Posted: Mon Nov 07, 2005 10:53 am
by SarahLonglands
And one more time.......sorry everyone!

(my first experience with Firefox was not a good one!)

Posted: Mon Nov 07, 2005 11:18 am
by Arron
Eric, thanks for sharing great information. I noticed you're a new member and wanted to extend a warm welcome to you from our community.

[also the editing should work now-- thanks for pointing that issue out]

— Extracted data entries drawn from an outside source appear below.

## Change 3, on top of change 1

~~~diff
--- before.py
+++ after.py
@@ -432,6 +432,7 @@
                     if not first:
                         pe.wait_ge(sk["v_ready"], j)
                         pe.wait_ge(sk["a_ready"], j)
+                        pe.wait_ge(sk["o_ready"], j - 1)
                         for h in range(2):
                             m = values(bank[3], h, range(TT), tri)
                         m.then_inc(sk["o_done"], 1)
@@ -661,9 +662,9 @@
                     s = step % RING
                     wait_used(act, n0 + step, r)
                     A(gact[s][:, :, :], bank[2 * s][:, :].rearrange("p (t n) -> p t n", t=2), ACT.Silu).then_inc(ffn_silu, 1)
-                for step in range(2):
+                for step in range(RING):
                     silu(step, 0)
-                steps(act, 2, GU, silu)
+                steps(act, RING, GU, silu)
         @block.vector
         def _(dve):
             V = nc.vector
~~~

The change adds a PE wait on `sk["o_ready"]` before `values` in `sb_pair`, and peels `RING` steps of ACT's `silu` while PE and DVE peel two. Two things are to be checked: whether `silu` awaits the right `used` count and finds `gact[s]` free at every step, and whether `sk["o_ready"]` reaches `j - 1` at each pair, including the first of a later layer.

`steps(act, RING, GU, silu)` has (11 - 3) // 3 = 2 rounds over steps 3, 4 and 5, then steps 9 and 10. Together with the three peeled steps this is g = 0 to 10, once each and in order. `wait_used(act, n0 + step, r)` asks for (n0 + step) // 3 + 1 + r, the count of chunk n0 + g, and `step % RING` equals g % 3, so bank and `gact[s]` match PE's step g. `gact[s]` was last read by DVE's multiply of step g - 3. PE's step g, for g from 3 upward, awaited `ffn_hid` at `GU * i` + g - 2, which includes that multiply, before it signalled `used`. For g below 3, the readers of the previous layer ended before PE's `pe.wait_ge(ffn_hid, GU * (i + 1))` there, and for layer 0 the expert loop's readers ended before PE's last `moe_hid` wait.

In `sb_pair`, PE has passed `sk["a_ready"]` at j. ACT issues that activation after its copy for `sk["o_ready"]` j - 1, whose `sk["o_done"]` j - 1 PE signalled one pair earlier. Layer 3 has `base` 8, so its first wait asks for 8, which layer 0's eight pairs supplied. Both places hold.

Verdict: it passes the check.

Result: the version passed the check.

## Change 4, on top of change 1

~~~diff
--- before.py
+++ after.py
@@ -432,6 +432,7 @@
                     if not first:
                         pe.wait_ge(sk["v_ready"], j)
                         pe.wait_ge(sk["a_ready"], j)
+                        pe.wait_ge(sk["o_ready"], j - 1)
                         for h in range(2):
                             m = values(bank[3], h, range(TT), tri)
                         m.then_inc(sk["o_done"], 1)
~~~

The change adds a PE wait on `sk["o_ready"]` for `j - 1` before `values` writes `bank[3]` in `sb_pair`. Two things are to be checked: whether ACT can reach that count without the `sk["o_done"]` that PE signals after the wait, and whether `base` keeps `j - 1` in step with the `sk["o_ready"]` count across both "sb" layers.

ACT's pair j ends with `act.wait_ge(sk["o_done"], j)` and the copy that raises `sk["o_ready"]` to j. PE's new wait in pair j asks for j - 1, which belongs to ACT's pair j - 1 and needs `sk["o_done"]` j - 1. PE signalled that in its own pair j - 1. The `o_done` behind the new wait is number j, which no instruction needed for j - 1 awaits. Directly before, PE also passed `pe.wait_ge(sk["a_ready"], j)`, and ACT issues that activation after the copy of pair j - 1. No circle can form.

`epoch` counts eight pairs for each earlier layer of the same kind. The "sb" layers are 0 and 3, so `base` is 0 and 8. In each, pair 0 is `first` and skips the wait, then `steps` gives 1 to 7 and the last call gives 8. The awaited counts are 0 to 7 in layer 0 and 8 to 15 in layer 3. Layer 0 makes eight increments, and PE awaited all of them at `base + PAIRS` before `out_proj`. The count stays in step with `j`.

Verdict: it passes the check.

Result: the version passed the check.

Brorson's work and implications for Cpn protocol

Posted: Mon Nov 07, 2005 6:29 pm
by Jimk
Eric- Great to see you posting here, as well as at CPn Help. You have a lot of thoughtful and informed things to offer. Reading Brorson's study on Tinidazole and Borrelia makes it clear that the basic Cpn protocol, using either tini or flagyl, is a good protocol also for Lyme's. This may suggest that, if Lyme's is suspected as implicated or as coinfection with Cpn, working up to a continuous tini/flagyl dose rather than a pulse may be more in order ie a Stratton protocol vs a Wheldon protocol. Brorson is pretty clear that "When cysts were exposed to TZ, both the spirochetal structures and core structures inside the cysts dissolved, and the production of blebs was significantly reduced." That means the cysts are dead.

I also feel much better on Tini: not just because I'm not so damn nauseated as I was on Flagyl, but on my 5th day of a pulse and feeling so much more energy and clearer headed that I may stay on it longer and see how I benefit from it. That's a first. Before I couldn't wait to get off the pulse! I have had no positive bands on Lyme's, but big load of Cpn.

Posted: Tue Nov 08, 2005 1:38 am
by CureOrBust
Anecdote wrote:And one more time.......sorry everyone!
Anecdote wrote:.....and again!
Anecdote wrote:And one more time.......sorry everyone!
Ha! :lol: your a little off topic, you should of done this under humor!

thanks for your comments

Posted: Tue Nov 08, 2005 10:34 am
by PattiD
Thanks for your thoughts and comments.

We are meeting with my husband's doc tomorrow. I hope my husband will remain on the Wheldon protocol, I am just not sure how long he can wait to take stronger abx. His lesions extend into his thoracic spine, and he rather feel poorly from abx than have the disease continue.

As a partner is extremely difficult to watch an athletic person have to wall-walk the hall to use the restroom. He is trying to be positive with hope, but he has been tortured by the medical profession in the past year-and its difficult for him to think something will actually help.

Thanks for listening to my concerns.